La mia ragazza è appassionata di fotografia ed è fotografa dilettante. Come molti nella sua situazione, ha una relazione conflittuale con ciò ama. Il suo è un vero e proprio rapporto d’attrazione e fuga. Nondimeno pare conoscere la fotografia meglio di quanto io alle volta presuma d’intendermi di letteratura.
La domanda, per essere esatti, era stata la seguente:
“What do you think is the core of photography?”

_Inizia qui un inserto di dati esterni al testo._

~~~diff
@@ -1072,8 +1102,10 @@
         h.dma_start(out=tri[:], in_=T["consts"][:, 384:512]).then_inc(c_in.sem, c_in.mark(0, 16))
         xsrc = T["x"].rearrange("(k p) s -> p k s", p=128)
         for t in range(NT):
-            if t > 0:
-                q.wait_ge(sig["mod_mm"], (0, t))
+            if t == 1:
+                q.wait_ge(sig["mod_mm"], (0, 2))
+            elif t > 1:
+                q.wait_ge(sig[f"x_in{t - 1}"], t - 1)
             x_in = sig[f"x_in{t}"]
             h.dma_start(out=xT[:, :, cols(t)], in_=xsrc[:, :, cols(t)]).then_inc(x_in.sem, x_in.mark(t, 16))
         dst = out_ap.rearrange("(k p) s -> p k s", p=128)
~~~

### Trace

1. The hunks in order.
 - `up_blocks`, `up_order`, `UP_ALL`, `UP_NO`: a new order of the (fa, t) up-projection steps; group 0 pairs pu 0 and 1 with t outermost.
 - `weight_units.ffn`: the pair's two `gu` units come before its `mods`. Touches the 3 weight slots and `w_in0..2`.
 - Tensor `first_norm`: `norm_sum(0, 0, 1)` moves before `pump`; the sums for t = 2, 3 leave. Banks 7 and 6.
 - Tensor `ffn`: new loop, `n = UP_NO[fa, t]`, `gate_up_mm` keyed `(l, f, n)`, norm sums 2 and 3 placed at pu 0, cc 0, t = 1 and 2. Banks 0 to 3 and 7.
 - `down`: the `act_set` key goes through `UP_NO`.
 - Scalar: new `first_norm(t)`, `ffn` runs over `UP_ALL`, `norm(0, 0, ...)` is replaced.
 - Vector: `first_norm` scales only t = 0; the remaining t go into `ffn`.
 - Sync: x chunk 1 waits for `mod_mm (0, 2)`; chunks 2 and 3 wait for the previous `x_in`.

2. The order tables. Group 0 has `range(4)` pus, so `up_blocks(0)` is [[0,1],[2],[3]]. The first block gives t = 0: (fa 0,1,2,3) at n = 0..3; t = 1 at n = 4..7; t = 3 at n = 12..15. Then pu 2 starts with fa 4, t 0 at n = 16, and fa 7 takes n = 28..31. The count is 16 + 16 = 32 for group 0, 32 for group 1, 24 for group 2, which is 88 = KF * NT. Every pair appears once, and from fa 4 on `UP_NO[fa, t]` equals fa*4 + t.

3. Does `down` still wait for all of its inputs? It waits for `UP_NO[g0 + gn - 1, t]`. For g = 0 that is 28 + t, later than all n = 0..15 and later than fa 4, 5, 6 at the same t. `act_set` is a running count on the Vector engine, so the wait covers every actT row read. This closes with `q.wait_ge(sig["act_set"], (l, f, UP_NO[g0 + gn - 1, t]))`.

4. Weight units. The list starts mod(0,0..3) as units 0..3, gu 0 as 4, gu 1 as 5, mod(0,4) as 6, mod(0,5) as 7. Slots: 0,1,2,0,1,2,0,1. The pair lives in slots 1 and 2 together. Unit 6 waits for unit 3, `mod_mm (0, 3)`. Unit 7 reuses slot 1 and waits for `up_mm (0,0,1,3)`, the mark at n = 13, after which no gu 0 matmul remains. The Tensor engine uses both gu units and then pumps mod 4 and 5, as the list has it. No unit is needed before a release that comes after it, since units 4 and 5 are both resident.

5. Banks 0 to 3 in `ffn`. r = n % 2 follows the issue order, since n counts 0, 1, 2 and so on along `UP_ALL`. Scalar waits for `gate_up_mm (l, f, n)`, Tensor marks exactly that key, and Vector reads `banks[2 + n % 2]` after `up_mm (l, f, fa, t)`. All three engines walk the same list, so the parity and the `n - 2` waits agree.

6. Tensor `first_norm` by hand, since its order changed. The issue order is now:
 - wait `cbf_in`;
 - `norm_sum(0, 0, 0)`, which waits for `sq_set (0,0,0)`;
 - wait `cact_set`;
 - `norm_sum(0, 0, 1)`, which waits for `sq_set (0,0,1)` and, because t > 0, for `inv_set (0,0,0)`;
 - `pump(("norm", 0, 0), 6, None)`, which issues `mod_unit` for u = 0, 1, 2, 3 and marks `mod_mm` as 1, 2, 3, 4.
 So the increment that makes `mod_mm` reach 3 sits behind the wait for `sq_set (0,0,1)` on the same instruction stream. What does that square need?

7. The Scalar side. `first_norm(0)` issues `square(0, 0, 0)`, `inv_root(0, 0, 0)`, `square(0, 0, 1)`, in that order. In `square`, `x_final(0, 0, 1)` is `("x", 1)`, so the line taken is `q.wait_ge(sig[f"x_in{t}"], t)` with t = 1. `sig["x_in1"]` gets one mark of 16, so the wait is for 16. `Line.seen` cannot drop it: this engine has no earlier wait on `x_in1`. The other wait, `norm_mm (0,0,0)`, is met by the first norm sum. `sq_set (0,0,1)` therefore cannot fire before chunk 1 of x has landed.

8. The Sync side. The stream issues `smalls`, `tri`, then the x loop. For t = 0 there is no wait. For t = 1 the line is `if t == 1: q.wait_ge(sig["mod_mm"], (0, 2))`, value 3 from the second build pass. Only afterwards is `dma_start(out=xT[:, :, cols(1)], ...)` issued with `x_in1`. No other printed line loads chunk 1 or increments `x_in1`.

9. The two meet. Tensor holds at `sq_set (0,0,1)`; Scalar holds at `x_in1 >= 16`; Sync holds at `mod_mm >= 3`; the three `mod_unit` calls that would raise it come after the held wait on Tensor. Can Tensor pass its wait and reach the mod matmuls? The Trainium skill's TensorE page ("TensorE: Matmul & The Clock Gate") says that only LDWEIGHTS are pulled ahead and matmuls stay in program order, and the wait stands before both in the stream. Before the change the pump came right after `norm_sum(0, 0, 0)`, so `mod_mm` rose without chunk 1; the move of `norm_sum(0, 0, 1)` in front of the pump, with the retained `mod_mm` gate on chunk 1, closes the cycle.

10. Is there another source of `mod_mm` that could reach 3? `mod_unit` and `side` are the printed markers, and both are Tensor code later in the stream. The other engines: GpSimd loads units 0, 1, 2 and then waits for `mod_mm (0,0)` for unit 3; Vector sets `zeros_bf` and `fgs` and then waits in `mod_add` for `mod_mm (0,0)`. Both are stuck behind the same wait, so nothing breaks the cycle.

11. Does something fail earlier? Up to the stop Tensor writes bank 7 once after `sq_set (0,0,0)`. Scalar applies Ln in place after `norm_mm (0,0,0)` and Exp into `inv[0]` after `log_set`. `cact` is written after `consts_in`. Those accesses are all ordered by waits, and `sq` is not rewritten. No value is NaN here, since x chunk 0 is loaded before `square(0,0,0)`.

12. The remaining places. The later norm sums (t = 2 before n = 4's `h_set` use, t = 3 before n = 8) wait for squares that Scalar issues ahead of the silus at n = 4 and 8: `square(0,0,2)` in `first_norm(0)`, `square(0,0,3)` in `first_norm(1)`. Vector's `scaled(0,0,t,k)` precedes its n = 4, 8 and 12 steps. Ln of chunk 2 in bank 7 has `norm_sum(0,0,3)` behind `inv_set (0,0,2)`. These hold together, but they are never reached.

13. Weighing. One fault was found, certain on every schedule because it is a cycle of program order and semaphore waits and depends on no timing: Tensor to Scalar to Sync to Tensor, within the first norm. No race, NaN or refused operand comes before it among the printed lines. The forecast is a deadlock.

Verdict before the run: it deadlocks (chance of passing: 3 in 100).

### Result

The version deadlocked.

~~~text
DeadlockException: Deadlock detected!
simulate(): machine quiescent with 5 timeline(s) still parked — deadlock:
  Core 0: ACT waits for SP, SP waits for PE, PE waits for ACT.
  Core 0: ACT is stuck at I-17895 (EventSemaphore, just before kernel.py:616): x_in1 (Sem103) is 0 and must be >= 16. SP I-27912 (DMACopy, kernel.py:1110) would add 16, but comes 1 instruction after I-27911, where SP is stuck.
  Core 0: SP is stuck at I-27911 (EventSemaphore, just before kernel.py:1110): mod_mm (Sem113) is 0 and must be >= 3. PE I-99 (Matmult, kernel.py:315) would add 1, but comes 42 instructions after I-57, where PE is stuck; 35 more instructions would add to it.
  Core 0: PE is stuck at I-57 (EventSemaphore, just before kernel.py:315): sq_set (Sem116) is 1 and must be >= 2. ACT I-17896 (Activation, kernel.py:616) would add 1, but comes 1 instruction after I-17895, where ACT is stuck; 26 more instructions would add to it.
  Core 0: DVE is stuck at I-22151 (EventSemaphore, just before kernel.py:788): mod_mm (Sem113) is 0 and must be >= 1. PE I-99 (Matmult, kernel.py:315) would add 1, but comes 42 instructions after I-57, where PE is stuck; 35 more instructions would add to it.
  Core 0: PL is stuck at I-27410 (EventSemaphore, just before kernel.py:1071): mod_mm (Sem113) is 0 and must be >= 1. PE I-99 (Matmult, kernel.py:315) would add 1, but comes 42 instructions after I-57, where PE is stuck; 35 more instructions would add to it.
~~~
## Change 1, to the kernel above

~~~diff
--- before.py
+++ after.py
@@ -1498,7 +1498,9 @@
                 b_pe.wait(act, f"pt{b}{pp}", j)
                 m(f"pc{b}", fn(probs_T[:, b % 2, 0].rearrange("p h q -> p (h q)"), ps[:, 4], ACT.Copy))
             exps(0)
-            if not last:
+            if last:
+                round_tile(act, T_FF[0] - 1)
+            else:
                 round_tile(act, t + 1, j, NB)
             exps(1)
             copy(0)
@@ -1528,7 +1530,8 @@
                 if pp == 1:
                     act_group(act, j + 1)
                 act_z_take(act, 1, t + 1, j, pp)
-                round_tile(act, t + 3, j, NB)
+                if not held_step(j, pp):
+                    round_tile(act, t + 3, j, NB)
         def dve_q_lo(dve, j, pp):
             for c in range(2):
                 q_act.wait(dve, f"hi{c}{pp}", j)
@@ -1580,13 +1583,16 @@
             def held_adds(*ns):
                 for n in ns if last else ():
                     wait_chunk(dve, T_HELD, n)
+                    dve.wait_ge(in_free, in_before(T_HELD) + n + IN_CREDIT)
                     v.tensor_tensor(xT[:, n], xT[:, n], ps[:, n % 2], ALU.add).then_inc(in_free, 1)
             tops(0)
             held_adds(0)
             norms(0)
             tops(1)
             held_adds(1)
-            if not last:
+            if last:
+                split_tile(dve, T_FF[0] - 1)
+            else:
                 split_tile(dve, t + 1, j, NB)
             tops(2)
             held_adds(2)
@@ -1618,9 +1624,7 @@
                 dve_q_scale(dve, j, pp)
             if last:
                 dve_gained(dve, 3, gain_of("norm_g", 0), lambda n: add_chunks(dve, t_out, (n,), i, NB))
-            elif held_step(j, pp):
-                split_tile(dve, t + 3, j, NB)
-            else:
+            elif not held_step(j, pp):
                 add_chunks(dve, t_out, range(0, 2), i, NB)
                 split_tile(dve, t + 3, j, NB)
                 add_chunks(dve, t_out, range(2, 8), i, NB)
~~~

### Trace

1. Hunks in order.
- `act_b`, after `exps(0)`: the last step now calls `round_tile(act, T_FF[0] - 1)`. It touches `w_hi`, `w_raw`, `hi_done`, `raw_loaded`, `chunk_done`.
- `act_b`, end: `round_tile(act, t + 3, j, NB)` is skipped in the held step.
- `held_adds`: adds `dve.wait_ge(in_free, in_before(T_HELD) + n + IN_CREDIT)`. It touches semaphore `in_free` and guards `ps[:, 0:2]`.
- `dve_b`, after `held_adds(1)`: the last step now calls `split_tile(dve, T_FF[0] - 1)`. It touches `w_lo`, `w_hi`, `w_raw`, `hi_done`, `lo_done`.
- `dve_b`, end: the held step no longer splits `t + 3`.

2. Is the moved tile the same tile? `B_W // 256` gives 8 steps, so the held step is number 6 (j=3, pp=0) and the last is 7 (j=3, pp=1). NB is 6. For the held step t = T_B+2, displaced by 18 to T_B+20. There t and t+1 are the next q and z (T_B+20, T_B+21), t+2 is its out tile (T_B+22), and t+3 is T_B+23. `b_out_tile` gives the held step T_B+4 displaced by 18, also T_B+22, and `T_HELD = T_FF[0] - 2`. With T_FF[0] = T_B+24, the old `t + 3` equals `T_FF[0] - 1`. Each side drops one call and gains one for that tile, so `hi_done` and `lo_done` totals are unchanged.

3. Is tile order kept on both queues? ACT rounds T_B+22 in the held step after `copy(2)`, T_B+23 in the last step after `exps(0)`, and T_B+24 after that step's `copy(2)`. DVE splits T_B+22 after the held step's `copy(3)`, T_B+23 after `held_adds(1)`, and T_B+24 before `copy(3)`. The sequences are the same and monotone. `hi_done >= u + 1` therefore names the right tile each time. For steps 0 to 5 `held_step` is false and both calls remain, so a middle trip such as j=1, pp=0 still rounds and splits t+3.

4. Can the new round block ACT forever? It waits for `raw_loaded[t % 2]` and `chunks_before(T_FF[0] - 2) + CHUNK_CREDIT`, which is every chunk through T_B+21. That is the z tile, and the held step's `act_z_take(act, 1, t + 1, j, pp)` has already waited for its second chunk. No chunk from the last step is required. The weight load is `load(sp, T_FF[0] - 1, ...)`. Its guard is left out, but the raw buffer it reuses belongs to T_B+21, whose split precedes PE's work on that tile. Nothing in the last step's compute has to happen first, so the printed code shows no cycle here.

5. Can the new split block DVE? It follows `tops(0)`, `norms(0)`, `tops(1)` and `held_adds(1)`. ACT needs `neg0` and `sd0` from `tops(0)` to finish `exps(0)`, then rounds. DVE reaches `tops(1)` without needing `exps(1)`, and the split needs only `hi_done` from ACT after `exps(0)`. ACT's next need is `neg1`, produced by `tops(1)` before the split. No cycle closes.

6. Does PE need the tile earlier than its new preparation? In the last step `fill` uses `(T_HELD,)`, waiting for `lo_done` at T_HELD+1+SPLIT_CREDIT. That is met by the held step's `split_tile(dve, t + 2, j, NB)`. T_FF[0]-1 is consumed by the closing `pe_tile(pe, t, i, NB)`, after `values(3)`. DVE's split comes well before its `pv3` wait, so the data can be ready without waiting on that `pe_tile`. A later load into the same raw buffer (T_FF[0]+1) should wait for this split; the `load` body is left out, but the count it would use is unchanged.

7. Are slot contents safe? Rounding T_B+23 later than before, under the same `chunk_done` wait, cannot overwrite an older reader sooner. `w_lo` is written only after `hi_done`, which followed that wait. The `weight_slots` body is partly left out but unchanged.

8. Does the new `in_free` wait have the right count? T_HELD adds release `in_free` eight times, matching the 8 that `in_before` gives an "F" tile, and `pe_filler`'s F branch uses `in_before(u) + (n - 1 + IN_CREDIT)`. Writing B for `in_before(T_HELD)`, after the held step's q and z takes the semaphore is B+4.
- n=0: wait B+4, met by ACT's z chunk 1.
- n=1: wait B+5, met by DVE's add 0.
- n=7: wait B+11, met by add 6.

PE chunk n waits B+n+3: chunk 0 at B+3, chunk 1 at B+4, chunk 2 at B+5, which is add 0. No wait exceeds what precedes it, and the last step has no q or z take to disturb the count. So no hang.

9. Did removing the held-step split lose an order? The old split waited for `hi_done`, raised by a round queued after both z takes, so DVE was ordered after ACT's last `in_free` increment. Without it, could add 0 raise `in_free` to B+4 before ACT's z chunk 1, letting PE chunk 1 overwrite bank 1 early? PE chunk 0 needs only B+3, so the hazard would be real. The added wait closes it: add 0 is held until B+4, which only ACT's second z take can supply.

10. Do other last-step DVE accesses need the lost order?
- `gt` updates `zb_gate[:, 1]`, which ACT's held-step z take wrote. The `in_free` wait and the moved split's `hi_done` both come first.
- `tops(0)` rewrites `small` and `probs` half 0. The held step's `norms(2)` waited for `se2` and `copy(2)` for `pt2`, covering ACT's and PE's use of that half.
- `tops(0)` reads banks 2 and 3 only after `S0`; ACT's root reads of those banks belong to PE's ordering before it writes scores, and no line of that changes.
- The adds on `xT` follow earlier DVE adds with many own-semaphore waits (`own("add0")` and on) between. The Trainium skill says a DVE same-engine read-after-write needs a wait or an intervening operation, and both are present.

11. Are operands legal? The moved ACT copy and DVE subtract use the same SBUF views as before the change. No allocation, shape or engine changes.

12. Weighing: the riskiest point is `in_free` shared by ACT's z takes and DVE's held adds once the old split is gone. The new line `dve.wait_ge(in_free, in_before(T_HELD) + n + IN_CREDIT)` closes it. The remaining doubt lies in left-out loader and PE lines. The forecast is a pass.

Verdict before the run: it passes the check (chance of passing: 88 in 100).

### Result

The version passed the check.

“Light” aveva replicato. Naturalmente si può non essere d’accordo. Ma la risposta mi ha soddisfatto. Negli ultimi anni –da quando cioè stiamo insieme e sono stato a mia volta risucchiato nel mondo della fotografia– ho imparato a misurare le mie giornate in rapporto alla luce.
Era una cosa alla quale prima non facevo troppo caso. Una giornata poteva essere bella o brutta, calda o fredda. Essendo un surfista potevo misurare le mattinate o i pomeriggi in termini di basse o alte pressioni, direzione dei venti, intensità del moto ondoso. Alla luce, per essere onesti, non avevo mai fatto troppo caso.
Non mi era mai capitato di notare quanto intrinsecamente significante potesse essere la luce in certi momenti della giornata. O in certi luoghi. O in determinate situazioni.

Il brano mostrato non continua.